# Bounded operator to a space with two different norms

$$X$$ is a Banach space and $$Y$$ is a normed linear space. $$(Y,\lVert\cdot\rVert_1)$$ is not complete and $$(Y,\lVert\cdot\rVert_2)$$ is complete, while $$\lVert\cdot\rVert_2\ge\lVert\cdot\rVert_1$$. Let $$T: X\to( Y,\lVert\cdot\rVert_1)$$ be a bounded linear operator. Prove that $$T: X\to( Y,\lVert\cdot\rVert_2)$$ is also a bounded linear operator.

For example, $$Y$$ can be $$C([0,1])$$. $$\lVert\cdot\rVert_1$$ is $$L_1$$ norm and $$\lVert\cdot\rVert_2$$ is sup norm.

## 1 Answer

I've found a hint from my textbook telling me using closed graph theorem, so I try to give a proof now. By closed graph theorem, all I need is to prove T is a closed operator.

First, there is a lemma which helps, and the proof can be easily found on Wiki.

Lemma:$$T:X\to Y$$, for any sequence $$x_n\to x_0$$ and $$Tx_n=y_n\to y_0$$, if $$x_0\in\mathfrak D(T)$$ and $$y_0=Tx_0$$, then $$T$$ is a closed operator.
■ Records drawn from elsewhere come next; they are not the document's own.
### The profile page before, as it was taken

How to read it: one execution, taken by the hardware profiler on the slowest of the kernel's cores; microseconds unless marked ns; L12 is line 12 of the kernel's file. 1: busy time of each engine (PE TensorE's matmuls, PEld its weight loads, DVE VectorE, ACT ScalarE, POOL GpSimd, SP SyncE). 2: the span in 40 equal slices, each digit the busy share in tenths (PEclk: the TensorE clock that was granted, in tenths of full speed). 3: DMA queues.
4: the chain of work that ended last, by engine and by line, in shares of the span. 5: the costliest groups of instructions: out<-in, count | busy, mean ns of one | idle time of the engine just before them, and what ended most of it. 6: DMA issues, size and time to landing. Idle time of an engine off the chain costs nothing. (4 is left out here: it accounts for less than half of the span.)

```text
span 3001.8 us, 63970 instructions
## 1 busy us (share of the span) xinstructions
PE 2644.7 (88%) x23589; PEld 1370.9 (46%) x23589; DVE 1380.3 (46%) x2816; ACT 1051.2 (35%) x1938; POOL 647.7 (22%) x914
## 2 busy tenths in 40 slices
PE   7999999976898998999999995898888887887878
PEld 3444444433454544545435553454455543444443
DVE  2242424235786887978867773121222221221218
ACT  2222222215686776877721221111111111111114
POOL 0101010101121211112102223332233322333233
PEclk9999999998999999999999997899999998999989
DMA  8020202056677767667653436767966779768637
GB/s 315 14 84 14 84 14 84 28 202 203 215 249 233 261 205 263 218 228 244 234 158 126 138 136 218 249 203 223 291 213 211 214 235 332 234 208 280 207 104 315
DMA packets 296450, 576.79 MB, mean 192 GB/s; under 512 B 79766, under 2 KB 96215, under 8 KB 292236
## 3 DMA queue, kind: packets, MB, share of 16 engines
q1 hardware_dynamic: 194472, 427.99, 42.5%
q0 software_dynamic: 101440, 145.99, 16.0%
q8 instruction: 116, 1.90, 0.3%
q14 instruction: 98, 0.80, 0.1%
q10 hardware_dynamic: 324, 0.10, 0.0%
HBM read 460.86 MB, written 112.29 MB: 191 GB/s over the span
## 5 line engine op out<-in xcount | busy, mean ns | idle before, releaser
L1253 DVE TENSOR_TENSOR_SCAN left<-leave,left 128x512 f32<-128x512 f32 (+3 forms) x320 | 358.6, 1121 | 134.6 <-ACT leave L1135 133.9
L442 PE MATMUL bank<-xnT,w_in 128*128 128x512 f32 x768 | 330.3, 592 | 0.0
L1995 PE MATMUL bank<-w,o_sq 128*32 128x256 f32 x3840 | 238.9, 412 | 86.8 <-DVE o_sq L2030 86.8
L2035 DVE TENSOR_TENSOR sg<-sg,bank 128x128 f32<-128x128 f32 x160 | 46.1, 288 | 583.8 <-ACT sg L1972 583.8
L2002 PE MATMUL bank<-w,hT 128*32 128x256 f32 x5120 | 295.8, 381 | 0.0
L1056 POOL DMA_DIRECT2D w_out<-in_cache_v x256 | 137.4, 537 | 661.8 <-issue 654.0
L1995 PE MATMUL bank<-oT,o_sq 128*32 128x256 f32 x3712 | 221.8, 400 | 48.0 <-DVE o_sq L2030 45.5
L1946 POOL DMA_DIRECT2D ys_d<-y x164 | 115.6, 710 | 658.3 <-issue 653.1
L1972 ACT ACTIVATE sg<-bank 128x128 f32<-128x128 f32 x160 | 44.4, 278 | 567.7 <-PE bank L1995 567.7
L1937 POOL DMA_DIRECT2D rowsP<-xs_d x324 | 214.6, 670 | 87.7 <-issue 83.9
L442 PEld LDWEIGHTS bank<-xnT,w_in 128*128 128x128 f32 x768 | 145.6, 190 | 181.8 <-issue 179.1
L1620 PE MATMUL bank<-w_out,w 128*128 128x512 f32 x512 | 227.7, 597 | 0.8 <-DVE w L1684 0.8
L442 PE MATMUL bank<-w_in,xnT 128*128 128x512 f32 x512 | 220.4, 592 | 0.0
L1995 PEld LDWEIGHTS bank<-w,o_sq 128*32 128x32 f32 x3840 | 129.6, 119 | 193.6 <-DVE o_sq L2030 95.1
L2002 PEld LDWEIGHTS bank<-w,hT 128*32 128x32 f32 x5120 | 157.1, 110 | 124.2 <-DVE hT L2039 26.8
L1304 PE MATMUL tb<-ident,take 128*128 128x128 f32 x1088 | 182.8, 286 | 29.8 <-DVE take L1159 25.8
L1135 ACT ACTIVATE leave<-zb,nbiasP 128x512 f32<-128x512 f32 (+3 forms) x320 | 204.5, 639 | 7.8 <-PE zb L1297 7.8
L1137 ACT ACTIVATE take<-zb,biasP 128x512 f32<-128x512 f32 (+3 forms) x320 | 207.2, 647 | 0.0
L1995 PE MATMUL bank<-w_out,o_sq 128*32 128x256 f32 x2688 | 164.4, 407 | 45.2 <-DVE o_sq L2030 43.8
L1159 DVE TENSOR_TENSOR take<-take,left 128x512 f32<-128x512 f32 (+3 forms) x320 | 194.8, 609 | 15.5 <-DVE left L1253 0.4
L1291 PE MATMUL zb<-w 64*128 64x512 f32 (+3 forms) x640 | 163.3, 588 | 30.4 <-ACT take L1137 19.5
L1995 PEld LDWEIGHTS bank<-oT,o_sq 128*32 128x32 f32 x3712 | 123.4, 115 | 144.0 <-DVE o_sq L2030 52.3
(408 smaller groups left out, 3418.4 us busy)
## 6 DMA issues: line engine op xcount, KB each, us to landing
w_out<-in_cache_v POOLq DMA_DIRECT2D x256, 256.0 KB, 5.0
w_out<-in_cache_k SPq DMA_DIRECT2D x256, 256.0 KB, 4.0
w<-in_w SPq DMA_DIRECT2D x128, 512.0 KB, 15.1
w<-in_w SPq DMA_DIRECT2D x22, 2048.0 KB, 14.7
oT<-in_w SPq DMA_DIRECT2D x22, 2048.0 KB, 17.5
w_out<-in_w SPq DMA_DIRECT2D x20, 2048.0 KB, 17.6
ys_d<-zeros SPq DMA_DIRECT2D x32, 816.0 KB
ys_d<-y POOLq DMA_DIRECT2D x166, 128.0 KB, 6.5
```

Let $$x_n$$ and $$y_n$$ be the same as in the lemma. $$\lVert Tx_0-y_0\rVert_1 \leq\lVert Tx_0-Tx_n\rVert_1+\lVert Tx_n-y_0\rVert_1$$. Then, $$\lVert Tx_0-y_0\rVert_1 \leq \lim_{n\to \infty} C\lVert x_0-x_n\rVert_X+\lVert Tx_n-y_0\rVert_2=0$$. Hence $$Tx_0=y_0$$ and T is a closed operator, which completes the proof.